Читаем The Heavenly Host полностью

“It appears everyone in the wargtown is completely passed out. In place, not even in their beds or sleeping blankets. A few are, but most seem to have fallen off benches and stools and gone to sleep.” He shook his head. “The smell of stale glargh and piss is really bad. It almost masks the stench of the wargs.”

“Is it standard orc procedure to allow everyone to just pass out with no guards or fortifications?” Gastropé asked, indicating the openness of the town. Anyone could just walk up and come in, as the dwarves had just done. His brow furrowed. “We have soldiers marching through their tents, and still no one has woken up.”

“It is not standard, as far as I know,” Seamach said, also frowning. “Although they’ve been known to let their guard down at some very serious celebrations.”

“Hoy there!” came a voice from the direction of the town gates. They all looked in that direction to see the gates being pulled into their day positions. A man, apparently human, was walking towards them. “Don’t be pilfering the wargtown or there will be hell to pay!”

“We won’t be taking anything. We were simply investigating why there was no movement,” Trevin called back.

The man arrived shortly. He was wearing a rather tacky and stained town guard uniform and had not shaved in some time. “Aye, they all went on a bender yesterday afternoon and really never stopped until they all passed out. ‘Twas a real pain for the folks who wanted to reclaim their wargs and such. They made do, but I suspect there will be some reckoning of payments at some point.”

“Is this normal?” Trevin asked.

“Nah, most of them ain’t got the kind of money you need to get this drunk,” the guard said, shaking his head before spitting.

“So what was different this time?” Maelen asked.

The guard squinted. “Well, from what I gather from those who returned to town before the others passed out, there was this large blonde woman and her associates who came to hear the tales of the D’Orcs from the day before. ‘Course, they didn’t want to talk to a human, not until she whupped Meat Maker, but then she bought them glargh all afternoon and listened to their tales.”

“And then they passed out?” Elrose asked.

“Nah, that’s when a few did return and I learned what was up. But the rest, they kept drinking on their own coins, presumably. Once an orc is drunk, it’s hard for them to stop until either their glargh or money is gone. It’s either that or pass out.”

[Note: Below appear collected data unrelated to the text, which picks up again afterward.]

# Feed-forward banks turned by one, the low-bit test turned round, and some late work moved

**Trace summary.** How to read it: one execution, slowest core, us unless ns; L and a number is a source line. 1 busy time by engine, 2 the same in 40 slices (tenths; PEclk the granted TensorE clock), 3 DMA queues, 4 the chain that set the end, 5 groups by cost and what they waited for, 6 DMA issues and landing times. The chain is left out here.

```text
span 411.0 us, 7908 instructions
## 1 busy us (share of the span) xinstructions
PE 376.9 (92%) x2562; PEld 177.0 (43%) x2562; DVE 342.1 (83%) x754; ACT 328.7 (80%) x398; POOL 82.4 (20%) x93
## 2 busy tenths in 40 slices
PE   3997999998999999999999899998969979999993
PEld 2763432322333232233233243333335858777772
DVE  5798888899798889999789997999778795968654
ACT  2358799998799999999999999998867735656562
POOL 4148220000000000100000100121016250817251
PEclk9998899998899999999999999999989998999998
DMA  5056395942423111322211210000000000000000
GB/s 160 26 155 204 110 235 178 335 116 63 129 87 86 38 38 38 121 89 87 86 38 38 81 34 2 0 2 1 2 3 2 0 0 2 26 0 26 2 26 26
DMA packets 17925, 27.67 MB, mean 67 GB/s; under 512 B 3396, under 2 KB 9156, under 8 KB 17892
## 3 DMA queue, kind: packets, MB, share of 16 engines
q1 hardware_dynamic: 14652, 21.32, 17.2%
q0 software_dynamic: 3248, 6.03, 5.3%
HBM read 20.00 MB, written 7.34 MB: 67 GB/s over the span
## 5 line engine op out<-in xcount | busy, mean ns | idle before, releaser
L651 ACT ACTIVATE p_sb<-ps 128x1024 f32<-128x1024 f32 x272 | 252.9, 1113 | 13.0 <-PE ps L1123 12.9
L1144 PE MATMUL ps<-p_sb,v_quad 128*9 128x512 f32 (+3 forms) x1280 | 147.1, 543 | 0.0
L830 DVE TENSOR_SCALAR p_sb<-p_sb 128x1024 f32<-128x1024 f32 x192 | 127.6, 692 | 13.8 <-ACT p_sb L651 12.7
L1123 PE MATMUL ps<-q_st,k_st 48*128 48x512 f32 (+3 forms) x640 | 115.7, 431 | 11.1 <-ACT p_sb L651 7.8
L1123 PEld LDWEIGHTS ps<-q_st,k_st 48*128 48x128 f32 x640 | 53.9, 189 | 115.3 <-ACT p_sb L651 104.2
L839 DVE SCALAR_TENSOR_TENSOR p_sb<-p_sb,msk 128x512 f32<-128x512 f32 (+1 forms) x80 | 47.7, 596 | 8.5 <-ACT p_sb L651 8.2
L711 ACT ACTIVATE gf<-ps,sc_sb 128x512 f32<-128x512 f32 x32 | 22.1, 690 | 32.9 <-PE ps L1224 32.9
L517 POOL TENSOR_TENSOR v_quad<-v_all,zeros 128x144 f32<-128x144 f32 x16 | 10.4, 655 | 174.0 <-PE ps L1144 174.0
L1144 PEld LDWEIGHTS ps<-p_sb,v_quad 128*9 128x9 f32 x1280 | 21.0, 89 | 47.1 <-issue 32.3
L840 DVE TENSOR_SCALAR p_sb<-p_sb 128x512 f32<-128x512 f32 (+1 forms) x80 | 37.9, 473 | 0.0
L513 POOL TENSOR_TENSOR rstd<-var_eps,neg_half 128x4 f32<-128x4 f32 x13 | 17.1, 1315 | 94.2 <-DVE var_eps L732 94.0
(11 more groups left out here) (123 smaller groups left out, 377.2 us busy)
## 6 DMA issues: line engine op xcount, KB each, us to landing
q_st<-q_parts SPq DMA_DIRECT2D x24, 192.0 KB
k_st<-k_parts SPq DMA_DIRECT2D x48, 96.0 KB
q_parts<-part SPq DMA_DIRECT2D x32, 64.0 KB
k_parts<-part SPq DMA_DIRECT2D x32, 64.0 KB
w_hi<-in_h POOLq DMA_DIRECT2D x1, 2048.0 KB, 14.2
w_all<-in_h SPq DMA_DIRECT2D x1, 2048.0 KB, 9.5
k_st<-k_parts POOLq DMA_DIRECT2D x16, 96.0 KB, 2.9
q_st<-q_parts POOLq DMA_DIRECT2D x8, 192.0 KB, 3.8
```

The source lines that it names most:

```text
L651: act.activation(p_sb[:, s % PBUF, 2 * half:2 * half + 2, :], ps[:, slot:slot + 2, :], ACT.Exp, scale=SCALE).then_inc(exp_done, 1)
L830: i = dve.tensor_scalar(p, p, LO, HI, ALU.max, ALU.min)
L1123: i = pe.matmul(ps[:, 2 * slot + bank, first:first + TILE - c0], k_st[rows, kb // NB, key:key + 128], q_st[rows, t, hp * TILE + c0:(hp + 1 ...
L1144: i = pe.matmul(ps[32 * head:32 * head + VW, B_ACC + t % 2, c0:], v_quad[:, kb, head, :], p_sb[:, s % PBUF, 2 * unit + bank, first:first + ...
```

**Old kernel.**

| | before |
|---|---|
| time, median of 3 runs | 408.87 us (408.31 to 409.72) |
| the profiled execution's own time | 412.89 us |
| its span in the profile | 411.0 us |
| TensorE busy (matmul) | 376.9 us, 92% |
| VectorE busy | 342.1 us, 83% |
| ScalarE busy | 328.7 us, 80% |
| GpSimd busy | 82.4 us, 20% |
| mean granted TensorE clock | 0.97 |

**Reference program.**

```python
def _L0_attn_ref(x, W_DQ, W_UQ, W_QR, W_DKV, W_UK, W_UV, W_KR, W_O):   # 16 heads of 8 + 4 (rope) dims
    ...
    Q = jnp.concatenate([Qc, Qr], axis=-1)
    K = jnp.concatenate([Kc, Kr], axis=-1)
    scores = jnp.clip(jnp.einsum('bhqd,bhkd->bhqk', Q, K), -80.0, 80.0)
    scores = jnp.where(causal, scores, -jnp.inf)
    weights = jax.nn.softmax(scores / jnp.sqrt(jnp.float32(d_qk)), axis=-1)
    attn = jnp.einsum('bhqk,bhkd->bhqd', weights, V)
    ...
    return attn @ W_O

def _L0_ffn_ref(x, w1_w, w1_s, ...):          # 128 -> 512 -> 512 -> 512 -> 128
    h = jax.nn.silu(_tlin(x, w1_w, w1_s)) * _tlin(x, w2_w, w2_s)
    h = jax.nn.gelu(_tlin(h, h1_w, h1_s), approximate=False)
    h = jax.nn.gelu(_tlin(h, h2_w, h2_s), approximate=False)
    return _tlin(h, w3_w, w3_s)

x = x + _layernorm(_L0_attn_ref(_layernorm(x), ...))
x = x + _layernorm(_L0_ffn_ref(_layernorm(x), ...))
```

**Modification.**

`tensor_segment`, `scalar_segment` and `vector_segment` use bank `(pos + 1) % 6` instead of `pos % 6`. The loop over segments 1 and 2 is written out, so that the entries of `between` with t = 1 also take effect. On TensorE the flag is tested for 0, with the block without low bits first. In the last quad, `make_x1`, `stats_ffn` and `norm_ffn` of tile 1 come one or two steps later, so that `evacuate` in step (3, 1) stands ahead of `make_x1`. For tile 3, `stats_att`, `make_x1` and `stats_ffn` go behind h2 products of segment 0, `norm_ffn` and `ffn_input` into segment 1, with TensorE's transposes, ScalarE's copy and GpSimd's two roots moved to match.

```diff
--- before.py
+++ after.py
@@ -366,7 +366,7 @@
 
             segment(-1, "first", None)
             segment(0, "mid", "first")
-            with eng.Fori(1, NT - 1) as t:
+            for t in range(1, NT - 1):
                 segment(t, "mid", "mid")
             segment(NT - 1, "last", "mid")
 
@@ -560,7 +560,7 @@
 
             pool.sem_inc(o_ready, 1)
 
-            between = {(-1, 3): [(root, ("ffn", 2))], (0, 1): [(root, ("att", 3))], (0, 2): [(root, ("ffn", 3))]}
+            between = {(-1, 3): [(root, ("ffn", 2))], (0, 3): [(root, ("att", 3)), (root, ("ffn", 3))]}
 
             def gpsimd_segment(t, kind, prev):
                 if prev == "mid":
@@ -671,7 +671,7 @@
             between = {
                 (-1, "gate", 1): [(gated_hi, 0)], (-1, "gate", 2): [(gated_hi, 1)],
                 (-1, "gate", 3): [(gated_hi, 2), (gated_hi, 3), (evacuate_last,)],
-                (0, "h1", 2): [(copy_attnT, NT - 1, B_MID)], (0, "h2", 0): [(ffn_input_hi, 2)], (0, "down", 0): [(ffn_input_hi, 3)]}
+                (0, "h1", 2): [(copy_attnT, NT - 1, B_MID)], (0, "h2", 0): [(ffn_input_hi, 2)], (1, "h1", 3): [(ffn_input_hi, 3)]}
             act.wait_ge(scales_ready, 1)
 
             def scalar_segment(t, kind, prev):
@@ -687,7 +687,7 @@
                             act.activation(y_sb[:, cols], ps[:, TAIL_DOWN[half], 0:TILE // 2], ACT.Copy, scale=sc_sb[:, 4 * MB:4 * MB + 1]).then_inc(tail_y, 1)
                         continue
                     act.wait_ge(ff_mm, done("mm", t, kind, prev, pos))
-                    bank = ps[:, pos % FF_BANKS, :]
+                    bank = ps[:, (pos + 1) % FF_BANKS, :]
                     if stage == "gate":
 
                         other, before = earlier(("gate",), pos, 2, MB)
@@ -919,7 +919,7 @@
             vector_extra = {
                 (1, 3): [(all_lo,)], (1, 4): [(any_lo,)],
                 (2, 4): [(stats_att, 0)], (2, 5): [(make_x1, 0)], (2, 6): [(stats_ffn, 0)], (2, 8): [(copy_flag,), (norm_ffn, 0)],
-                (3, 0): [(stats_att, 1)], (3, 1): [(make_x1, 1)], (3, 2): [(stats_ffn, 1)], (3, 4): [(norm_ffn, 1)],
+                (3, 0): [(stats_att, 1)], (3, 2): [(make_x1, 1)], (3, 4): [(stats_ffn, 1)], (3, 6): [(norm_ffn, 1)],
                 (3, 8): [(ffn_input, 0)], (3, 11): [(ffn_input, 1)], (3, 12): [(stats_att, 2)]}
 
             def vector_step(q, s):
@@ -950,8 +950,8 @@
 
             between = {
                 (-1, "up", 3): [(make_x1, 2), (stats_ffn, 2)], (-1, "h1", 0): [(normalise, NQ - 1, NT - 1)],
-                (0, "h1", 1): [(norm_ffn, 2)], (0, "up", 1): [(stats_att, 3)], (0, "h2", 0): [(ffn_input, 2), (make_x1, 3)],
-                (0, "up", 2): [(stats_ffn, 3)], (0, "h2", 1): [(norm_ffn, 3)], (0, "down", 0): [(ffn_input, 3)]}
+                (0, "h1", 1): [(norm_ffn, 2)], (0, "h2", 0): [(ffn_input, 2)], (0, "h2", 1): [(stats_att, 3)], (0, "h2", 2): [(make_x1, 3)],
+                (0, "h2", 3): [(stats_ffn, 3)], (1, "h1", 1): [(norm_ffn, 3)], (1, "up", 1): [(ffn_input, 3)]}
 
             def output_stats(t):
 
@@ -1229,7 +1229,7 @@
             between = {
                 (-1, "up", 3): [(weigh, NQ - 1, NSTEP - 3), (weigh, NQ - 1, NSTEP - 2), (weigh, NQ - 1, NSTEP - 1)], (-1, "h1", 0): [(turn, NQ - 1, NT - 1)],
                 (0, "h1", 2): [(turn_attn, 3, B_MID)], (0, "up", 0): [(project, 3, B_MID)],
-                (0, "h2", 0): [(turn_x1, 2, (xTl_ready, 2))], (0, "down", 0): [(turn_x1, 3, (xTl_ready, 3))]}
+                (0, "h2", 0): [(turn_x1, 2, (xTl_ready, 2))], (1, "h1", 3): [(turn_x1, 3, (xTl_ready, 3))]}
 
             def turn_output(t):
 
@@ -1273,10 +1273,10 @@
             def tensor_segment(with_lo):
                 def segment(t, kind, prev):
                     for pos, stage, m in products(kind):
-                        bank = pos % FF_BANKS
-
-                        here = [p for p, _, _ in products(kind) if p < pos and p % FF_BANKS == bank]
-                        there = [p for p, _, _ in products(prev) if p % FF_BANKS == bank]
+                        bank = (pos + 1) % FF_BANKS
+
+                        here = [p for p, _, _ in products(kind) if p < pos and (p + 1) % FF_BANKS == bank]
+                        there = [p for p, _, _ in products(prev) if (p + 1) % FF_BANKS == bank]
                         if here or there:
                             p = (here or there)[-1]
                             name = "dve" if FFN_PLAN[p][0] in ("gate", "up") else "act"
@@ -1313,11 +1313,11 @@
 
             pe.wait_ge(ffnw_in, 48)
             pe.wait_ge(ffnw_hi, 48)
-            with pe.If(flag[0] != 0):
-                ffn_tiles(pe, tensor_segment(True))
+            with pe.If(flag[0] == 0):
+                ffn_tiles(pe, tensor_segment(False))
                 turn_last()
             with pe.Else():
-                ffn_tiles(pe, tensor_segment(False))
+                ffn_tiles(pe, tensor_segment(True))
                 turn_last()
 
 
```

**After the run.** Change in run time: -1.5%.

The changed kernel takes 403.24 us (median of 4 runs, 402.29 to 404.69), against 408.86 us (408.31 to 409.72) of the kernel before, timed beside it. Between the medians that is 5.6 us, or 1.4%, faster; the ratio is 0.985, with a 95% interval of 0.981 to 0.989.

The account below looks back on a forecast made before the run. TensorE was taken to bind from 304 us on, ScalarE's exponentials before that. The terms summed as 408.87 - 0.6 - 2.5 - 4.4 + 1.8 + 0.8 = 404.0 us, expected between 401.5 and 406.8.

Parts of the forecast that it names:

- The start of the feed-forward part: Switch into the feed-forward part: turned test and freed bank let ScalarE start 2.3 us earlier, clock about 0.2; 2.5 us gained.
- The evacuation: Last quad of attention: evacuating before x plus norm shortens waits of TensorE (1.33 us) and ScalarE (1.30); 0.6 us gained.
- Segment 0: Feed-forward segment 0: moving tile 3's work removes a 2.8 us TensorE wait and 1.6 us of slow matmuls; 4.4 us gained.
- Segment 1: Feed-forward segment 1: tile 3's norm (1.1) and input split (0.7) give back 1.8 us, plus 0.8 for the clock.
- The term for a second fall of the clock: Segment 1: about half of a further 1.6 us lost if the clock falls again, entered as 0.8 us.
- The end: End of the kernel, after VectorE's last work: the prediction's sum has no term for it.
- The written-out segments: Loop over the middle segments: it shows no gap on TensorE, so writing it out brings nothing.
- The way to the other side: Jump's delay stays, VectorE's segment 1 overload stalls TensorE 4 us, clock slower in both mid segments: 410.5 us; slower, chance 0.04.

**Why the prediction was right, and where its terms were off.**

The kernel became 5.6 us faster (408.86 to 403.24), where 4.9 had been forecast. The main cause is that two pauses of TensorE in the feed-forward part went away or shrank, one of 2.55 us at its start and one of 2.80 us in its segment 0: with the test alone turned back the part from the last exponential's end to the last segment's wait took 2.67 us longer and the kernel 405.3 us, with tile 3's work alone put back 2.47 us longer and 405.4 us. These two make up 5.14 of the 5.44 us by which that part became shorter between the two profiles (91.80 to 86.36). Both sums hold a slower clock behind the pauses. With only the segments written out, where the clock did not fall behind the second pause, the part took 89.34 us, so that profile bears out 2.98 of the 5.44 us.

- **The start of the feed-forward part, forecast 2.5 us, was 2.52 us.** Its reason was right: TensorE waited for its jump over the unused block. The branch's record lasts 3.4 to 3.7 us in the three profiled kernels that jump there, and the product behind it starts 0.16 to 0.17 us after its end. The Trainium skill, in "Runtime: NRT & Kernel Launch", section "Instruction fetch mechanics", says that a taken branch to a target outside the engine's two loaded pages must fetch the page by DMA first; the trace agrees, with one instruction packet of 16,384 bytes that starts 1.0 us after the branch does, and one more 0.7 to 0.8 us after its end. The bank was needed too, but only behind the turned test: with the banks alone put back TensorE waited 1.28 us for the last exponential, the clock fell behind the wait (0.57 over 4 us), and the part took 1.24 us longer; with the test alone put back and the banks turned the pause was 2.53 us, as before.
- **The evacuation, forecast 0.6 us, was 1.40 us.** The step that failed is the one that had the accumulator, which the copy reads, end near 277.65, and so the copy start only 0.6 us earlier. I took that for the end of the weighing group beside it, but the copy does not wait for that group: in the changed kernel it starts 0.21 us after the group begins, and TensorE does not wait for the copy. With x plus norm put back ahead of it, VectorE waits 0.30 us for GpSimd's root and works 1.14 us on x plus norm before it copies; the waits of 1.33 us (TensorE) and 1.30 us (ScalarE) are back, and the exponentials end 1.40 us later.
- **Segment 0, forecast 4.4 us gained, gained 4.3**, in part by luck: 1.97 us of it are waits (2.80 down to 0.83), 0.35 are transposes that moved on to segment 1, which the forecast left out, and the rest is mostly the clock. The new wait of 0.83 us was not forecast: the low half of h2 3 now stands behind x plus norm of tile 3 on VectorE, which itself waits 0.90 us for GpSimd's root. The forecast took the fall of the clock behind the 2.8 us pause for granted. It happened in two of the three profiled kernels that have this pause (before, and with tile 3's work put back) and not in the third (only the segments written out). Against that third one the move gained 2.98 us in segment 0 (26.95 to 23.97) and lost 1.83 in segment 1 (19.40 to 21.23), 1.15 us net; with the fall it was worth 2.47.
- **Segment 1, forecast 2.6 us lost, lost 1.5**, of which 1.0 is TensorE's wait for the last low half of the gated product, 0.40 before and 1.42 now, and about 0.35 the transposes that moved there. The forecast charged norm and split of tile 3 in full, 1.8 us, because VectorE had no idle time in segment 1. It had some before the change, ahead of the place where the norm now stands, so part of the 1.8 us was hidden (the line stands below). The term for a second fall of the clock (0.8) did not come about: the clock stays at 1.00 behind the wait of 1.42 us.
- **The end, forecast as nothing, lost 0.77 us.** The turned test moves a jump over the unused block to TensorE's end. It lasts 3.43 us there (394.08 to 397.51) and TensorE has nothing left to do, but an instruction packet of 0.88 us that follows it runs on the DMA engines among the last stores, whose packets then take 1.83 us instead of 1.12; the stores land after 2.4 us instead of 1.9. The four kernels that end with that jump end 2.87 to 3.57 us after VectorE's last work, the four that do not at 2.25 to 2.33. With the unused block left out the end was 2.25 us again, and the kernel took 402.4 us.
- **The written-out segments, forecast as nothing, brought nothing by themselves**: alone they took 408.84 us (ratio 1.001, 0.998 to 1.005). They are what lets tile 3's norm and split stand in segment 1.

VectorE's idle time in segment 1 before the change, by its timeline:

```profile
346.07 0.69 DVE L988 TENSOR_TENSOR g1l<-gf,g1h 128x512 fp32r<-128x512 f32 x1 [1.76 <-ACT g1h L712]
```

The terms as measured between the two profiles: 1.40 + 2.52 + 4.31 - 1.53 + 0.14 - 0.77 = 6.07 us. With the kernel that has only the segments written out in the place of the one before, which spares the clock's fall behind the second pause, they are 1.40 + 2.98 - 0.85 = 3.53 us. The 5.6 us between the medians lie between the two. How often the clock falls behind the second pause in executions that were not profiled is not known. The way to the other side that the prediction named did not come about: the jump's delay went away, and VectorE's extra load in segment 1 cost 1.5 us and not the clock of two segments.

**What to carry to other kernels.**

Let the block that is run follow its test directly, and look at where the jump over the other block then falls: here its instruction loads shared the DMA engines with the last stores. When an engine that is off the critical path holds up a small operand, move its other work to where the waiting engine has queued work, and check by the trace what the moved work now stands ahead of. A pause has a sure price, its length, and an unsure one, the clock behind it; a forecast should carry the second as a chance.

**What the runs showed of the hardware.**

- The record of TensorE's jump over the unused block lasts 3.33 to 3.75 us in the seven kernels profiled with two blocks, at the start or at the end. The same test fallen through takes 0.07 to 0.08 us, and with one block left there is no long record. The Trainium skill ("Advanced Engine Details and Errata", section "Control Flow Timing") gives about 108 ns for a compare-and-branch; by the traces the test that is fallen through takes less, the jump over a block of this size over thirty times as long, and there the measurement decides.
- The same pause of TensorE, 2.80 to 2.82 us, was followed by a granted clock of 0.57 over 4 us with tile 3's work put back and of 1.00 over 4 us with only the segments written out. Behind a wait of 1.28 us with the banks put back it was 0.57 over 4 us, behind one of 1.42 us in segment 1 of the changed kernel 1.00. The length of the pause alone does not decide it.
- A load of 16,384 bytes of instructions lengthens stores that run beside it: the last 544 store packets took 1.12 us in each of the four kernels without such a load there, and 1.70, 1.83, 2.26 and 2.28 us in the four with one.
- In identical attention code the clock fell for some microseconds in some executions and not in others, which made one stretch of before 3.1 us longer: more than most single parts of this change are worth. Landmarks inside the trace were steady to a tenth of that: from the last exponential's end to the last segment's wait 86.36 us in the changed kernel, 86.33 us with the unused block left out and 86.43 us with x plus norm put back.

Seamach snorted and gave Captain Ehéarellis a knowing look.

“So the D’Orcs and orcs who came to town the other day — were they any trouble?” Trevin asked.

The guard shook his head. “Actually not. They were much better behaved and better organized than the majority of hunting parties coming through town. No drinkin’, no fights, no rowdiness or noise. They just bought what they needed and then left.”

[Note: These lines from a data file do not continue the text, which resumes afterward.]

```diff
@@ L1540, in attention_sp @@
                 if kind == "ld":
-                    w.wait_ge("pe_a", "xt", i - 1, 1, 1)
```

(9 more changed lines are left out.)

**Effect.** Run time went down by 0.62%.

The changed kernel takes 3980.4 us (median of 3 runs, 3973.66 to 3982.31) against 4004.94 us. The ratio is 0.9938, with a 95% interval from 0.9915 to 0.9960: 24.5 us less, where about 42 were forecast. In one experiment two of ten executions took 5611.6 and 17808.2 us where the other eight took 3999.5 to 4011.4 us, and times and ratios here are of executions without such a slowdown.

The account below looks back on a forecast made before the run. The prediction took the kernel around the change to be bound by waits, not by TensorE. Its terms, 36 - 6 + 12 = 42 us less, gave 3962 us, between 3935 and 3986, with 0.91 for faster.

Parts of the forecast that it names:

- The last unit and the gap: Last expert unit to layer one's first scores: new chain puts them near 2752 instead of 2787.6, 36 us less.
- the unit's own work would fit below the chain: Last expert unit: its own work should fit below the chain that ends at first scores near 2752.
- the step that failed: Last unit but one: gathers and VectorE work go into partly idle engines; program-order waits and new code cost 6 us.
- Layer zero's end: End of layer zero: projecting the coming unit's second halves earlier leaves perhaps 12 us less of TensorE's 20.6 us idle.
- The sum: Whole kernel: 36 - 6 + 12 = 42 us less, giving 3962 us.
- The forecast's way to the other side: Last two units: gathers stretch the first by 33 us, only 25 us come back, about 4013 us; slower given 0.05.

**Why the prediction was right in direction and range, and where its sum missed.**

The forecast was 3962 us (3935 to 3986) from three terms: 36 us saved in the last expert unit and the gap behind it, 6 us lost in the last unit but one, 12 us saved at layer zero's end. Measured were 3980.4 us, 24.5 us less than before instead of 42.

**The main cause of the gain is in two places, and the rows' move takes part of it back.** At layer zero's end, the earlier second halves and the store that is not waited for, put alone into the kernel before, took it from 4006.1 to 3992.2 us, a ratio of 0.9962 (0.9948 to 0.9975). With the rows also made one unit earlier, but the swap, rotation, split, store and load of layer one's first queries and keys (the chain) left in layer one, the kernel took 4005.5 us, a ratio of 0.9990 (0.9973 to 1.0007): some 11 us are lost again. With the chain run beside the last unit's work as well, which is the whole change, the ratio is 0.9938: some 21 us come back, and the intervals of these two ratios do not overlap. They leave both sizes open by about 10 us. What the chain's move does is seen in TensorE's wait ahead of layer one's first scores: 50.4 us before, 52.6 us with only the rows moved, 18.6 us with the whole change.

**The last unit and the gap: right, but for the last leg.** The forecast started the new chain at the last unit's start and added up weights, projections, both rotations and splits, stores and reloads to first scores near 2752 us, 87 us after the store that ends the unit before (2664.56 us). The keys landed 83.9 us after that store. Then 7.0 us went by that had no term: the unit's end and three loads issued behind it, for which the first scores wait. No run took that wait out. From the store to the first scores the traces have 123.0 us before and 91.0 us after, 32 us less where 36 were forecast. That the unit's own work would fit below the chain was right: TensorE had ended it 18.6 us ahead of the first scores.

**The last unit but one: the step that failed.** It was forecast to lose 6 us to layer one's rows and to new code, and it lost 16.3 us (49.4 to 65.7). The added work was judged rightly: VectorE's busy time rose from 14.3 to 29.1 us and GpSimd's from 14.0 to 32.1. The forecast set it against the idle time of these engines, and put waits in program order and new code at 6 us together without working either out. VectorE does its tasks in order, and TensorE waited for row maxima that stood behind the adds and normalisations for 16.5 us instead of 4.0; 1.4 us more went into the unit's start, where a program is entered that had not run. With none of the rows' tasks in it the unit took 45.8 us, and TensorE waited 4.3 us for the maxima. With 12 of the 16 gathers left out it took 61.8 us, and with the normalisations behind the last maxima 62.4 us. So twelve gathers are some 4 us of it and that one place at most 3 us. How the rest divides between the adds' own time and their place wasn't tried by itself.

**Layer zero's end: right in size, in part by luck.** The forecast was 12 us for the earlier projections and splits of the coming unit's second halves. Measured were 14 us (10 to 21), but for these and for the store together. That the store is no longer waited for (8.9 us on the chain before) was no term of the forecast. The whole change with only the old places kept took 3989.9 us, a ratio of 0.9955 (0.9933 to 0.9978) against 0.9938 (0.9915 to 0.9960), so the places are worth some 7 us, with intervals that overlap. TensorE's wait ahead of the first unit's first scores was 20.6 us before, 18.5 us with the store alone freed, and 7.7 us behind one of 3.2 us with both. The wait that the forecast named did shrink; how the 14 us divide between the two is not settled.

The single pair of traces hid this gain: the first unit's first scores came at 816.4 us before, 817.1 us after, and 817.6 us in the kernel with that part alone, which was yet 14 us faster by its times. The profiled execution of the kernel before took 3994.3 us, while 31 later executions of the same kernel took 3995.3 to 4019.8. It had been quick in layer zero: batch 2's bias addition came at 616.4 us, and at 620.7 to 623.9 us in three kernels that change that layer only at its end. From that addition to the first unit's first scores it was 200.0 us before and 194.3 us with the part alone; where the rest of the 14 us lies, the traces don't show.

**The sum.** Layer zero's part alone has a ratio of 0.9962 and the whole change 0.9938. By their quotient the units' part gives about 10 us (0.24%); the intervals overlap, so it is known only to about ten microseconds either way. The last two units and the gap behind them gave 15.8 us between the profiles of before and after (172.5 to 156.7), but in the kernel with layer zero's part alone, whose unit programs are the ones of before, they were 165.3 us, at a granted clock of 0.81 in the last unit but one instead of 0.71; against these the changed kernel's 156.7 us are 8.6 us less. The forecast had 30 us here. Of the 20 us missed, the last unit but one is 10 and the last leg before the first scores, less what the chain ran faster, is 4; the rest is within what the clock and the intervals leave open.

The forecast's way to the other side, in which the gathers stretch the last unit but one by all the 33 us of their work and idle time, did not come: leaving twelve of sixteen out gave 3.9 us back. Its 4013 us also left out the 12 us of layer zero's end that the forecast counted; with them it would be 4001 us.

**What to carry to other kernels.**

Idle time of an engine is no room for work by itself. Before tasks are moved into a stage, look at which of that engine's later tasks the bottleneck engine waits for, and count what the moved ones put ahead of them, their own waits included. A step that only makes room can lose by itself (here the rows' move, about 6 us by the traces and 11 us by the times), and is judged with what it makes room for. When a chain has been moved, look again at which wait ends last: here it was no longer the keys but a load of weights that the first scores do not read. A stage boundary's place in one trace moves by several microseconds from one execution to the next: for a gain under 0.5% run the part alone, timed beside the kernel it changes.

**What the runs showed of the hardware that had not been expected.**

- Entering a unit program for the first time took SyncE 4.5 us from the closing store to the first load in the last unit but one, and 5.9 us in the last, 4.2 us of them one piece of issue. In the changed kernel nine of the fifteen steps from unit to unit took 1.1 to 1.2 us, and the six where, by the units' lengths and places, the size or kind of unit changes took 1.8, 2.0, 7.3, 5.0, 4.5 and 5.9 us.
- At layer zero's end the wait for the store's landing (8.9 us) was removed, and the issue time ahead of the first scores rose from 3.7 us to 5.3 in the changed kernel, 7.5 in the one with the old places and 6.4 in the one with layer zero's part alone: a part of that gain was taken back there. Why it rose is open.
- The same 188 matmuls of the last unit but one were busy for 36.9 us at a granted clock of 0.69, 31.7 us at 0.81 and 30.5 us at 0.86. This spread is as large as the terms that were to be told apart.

“Left? Which direction did they go?” Maelen asked.

“As I heard it, they didn’t go any direction.” The guard pointed off east-southeast. “They came from there. They left through a big fire.”

“A big fire?” Seamach asked, puzzled.

“A hole in a giant bonfire they started,” the guard said.

“A portal to the Abyss,” Gastropé said. Jenn nodded in agreement. The two of them had been through more than enough of those things for a lifetime.

The guard shrugged, only knowing what he reported.

Elrose shook his head. “Well, the good news is that they didn’t cause any problems.”

“But what foul scheme have they cooked up?” Captain Ehéarellis said.

Trevin nodded. “I want my people to run some forensics on the town, the markets they visited. See if we can get any signs, perhaps residual signals that we can read.”

Elrose nodded. “That does seem prudent.”

“Maybe if we get lucky, they’ll come back,” Seamach said. Jenn and Gastropé gave the elf looks of disbelief.

“Great,” Darflow Skragnarth said hollowly.

“What?” Lesteroth Garflog asked his commander.

“That fellow there” — Darflow pointed down the hall to a fiend who seemed to be hightailing it out of the fortress — “has brought us new orders from our glorious Queen of Darkness.”

“Didn’t she just send orders last night for a recon job?” Lesteroth asked.

“She did.”

“And the new orders?”

“Full-on assault, eliminate all the D’Orcs and their new ruler,” Darflow said with a sigh.

“Seriously?” Lesteroth said in shock. He grabbed the missive from his commander’s grasp and scanned it. “Abyss! She is really serious this time,” Lesteroth said with a very surprised look on his face.

Darflow shrugged. “She is sending in reinforcements. Given that we only have about a thousand demons left, I am both shocked at her generosity and pleasantly surprised.”

“Agreed. Doom has twice our numbers, and now somebody is driving the pyrotechnics.” Lesteroth pointed out to the stormy, rumbling volcano. “If she is sending reinforcements, she must be serious this time.”

“So,” Darflow said, shrugging, “we are to wait for the reinforcements to arrive. I wonder what sort of reinforcements she is sending?”